Records contained in a dataset:
--------------------
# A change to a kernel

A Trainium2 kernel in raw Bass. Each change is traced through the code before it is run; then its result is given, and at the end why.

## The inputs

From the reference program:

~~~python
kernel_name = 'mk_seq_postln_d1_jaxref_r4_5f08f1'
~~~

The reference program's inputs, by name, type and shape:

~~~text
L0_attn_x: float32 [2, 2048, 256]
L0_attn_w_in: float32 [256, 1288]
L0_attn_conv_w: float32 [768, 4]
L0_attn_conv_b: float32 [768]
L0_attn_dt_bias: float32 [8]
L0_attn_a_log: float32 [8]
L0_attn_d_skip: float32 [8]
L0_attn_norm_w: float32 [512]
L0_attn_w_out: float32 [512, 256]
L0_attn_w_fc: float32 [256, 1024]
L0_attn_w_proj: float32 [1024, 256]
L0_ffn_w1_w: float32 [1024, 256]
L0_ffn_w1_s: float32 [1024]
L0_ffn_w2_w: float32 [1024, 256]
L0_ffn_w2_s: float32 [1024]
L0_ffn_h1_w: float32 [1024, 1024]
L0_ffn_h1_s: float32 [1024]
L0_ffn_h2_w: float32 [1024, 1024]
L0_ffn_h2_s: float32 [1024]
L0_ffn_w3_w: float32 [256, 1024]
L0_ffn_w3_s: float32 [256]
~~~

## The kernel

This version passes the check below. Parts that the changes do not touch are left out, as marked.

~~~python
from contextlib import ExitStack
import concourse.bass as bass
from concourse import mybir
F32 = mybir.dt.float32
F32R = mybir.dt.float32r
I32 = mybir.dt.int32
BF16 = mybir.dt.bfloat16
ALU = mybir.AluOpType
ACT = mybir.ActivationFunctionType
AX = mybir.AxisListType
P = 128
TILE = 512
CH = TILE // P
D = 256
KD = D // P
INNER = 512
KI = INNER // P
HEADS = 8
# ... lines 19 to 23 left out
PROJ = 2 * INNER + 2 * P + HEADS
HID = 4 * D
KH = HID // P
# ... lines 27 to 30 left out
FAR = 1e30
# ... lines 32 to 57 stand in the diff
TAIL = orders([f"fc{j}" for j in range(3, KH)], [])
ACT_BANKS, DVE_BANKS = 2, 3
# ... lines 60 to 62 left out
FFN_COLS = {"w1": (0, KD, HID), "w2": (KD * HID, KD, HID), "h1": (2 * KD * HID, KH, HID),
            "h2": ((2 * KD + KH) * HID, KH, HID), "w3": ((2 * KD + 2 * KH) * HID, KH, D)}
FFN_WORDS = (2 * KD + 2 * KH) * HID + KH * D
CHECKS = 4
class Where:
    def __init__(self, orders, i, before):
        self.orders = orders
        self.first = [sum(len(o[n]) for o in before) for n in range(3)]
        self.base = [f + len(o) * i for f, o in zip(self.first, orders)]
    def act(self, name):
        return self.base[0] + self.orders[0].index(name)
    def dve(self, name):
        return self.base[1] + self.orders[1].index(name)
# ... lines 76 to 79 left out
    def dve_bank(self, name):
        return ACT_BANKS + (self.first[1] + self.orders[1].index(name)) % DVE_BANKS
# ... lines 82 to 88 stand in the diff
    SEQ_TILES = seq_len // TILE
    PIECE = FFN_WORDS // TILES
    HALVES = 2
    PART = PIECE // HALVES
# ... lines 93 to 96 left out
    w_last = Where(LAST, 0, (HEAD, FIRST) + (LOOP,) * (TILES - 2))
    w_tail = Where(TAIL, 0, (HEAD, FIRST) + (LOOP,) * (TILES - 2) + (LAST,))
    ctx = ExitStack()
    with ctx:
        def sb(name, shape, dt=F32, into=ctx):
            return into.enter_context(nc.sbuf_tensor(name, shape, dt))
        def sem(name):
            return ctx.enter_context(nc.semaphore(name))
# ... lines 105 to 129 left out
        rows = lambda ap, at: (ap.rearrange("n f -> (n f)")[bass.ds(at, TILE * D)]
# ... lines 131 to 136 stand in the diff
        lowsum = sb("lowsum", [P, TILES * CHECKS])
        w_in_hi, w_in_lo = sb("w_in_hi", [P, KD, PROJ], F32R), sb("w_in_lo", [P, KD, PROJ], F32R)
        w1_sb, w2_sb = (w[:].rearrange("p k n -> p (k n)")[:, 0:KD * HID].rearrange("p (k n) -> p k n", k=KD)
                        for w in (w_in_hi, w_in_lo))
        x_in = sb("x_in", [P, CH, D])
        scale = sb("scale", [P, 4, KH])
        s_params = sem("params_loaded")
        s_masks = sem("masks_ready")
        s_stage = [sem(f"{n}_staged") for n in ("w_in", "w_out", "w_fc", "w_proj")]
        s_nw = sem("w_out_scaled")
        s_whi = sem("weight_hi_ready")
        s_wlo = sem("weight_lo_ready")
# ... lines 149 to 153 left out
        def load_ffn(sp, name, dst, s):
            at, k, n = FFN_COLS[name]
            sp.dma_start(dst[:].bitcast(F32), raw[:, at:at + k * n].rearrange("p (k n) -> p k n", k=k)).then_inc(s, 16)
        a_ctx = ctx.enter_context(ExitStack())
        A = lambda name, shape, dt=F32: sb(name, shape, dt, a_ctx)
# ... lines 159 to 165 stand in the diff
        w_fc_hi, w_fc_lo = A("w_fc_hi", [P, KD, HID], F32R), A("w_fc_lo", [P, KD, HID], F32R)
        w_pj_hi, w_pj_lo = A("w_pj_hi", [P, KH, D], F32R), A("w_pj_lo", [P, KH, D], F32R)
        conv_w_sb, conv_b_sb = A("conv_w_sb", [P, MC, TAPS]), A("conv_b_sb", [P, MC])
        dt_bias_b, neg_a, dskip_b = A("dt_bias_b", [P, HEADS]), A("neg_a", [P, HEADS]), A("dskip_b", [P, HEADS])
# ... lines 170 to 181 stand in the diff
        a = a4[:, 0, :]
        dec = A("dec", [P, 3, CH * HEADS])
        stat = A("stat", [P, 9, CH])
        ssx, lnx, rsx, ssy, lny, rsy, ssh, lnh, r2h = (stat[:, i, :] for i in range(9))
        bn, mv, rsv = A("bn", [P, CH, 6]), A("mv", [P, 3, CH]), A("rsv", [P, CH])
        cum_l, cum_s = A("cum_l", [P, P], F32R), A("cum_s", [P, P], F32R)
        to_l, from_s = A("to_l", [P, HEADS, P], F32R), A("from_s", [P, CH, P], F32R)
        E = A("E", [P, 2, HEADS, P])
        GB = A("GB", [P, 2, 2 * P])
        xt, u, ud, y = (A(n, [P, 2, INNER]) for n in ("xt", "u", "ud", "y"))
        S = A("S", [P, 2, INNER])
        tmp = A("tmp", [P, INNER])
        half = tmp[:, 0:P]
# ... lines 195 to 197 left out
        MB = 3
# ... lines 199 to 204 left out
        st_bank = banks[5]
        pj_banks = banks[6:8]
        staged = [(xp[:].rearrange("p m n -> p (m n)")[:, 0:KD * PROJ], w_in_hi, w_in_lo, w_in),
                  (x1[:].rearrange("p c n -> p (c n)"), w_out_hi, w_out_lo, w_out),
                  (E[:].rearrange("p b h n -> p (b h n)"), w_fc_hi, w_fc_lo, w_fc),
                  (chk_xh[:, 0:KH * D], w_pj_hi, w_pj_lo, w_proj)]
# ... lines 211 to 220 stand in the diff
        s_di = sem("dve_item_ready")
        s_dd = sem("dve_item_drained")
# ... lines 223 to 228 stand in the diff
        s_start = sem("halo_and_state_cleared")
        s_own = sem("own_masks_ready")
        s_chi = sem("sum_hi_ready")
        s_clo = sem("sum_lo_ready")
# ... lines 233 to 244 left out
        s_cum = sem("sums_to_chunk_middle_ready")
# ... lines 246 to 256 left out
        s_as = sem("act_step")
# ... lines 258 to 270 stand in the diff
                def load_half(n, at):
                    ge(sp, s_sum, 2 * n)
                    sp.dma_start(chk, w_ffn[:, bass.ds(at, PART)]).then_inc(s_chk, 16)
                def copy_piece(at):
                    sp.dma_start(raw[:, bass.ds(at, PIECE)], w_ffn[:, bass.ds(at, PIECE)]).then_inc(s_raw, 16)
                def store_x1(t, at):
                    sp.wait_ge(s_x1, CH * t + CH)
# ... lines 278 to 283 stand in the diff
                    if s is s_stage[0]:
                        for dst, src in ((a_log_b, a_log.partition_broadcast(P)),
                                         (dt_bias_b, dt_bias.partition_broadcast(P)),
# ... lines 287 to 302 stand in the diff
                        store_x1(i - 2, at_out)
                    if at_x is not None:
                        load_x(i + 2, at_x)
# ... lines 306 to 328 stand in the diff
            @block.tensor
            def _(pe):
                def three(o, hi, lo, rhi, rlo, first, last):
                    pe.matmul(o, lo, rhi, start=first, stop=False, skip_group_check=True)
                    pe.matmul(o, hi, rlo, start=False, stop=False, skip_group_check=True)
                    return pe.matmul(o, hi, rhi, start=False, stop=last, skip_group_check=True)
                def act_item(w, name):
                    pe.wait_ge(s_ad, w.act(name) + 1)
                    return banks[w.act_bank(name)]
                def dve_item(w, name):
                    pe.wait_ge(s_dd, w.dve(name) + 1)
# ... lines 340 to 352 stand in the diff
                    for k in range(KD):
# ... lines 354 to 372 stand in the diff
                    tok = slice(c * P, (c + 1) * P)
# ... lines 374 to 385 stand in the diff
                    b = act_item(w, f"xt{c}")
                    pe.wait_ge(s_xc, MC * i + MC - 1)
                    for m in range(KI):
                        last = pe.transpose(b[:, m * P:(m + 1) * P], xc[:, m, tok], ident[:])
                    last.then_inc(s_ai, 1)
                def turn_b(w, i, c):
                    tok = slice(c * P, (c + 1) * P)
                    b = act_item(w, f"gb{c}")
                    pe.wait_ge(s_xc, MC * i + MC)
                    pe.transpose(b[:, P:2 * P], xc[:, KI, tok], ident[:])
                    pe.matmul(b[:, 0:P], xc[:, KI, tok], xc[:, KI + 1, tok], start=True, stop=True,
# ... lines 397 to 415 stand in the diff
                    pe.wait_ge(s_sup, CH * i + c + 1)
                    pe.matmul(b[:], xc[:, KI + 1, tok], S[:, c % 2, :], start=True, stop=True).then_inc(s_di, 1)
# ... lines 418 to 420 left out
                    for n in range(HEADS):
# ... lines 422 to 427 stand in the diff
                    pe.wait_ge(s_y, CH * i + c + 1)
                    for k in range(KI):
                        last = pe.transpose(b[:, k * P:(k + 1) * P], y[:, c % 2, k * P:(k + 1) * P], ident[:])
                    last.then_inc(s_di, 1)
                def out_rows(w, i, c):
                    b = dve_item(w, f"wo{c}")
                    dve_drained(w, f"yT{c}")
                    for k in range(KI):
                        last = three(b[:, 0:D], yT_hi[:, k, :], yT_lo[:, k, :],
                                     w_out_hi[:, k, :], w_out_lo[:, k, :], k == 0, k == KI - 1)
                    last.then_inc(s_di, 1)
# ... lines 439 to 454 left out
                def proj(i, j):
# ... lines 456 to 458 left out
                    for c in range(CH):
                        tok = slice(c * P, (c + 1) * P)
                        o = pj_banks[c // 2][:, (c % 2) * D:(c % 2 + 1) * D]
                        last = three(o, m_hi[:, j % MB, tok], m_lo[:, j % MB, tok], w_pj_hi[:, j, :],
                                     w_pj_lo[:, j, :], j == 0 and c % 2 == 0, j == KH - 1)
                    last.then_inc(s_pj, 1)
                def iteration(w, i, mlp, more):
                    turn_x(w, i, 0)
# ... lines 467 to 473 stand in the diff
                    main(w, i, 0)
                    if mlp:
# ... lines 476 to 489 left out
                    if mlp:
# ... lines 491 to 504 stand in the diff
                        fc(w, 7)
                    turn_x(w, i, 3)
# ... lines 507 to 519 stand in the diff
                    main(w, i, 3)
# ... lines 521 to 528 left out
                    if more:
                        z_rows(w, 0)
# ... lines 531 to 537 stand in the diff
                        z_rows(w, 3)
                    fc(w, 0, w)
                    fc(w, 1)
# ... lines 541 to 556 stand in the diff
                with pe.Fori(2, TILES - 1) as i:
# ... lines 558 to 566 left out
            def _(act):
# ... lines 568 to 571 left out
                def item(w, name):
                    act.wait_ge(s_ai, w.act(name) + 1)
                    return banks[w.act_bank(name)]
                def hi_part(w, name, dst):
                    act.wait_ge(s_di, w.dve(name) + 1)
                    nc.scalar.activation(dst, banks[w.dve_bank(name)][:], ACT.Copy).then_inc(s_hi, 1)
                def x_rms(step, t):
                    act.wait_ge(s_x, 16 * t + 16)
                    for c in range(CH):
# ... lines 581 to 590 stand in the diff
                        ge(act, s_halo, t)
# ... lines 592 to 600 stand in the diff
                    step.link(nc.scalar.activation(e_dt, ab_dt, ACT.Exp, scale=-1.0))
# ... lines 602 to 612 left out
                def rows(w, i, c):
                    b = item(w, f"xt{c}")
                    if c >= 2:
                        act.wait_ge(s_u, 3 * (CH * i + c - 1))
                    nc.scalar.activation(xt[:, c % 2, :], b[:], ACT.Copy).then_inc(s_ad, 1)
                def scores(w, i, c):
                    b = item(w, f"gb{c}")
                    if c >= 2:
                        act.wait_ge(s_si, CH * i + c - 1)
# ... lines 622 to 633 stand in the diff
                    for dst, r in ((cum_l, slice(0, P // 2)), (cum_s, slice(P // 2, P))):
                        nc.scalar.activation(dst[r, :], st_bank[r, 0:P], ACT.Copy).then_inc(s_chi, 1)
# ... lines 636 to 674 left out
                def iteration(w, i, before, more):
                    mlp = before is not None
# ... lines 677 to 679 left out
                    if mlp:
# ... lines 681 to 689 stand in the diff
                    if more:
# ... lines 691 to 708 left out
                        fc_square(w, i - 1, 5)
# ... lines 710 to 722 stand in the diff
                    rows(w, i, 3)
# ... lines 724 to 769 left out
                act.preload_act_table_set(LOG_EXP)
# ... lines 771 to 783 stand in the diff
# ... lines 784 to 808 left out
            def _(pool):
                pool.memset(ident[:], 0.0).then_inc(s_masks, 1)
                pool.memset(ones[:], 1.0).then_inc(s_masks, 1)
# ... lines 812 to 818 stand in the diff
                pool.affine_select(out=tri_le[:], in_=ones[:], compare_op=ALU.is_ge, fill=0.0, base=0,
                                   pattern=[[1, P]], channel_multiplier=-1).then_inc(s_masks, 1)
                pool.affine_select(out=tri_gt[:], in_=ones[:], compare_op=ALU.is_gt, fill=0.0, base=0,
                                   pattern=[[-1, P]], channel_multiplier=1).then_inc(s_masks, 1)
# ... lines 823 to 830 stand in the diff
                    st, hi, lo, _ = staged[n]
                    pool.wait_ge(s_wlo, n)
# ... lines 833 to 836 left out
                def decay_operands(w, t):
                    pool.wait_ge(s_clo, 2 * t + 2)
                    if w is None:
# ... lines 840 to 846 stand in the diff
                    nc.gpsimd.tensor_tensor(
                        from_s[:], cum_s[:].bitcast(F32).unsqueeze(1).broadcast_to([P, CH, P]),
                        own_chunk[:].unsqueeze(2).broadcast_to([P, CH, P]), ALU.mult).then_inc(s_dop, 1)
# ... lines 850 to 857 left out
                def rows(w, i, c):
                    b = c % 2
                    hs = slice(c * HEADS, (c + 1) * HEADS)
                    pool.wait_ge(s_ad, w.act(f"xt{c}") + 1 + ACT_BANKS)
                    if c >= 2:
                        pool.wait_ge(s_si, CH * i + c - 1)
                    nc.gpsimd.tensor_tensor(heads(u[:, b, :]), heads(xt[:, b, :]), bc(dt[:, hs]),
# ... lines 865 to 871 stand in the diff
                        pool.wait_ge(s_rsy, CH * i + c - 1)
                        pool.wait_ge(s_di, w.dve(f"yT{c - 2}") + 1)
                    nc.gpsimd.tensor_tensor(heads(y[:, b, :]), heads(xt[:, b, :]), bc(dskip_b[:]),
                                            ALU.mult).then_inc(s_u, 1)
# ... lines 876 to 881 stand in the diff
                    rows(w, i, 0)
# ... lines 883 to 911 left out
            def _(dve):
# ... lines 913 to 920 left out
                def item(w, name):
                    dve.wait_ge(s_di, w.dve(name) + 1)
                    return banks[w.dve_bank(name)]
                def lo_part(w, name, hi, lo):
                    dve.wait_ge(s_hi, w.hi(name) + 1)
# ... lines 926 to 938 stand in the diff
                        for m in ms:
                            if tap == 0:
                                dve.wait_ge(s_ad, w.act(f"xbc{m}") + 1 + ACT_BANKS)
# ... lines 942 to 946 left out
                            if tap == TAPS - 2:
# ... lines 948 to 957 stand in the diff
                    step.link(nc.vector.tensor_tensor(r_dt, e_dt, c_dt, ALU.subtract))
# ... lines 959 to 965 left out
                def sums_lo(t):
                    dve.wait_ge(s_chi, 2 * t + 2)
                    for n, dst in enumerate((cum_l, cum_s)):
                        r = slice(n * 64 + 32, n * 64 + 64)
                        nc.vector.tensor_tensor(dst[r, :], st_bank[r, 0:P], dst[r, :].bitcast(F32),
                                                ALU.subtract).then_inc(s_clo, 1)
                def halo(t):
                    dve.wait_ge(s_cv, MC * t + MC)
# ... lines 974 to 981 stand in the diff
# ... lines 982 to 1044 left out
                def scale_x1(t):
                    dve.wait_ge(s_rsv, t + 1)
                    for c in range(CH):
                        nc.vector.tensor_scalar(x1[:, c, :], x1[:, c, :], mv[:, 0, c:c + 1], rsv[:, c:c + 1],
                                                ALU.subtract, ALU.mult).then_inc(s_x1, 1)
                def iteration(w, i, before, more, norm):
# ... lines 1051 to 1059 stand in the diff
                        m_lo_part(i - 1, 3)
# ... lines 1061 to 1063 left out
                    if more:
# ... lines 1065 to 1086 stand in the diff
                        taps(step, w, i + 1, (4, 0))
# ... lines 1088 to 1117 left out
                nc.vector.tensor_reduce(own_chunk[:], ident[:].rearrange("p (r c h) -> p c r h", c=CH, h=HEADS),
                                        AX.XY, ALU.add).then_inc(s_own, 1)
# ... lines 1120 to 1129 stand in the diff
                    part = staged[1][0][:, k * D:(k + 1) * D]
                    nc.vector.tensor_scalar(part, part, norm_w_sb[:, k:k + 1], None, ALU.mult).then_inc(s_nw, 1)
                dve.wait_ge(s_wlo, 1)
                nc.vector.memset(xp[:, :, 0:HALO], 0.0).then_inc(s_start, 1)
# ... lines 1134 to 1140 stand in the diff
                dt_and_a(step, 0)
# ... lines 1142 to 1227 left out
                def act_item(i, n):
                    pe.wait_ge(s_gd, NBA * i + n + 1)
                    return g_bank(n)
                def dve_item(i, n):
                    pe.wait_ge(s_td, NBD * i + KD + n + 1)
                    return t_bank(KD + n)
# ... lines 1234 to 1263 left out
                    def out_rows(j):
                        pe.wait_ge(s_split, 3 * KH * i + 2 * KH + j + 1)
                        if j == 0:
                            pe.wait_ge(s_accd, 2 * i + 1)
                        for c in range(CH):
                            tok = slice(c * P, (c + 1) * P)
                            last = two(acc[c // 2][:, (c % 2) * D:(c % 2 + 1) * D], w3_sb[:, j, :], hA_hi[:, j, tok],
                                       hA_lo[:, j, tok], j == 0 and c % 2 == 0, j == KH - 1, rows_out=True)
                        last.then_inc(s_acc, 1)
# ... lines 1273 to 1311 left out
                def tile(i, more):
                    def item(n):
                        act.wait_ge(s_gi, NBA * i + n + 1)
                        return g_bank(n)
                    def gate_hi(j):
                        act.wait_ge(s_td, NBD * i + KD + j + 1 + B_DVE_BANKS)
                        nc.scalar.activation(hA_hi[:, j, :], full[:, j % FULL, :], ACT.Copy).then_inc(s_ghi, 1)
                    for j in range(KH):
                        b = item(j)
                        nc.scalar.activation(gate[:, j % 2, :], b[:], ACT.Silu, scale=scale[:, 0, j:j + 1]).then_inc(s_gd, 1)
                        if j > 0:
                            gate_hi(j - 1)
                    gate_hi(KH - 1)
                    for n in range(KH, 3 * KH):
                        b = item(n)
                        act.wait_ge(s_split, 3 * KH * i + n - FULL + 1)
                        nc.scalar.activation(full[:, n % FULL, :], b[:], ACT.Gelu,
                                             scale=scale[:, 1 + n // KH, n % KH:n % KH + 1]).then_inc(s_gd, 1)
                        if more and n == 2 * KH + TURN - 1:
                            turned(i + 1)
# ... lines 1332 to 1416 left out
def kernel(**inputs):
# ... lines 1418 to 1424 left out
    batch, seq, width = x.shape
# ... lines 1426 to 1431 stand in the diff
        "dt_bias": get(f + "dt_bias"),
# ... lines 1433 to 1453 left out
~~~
--------------------
__Problem to solve__. Where a line of the records holds the word "shape", copy that line.

__Answer for this exercise__.
The reference program's inputs, by name, type and shape:
        def sb(name, shape, dt=F32, into=ctx):
            return into.enter_context(nc.sbuf_tensor(name, shape, dt))
        A = lambda name, shape, dt=F32: sb(name, shape, dt, a_ctx)
    batch, seq, width = x.shape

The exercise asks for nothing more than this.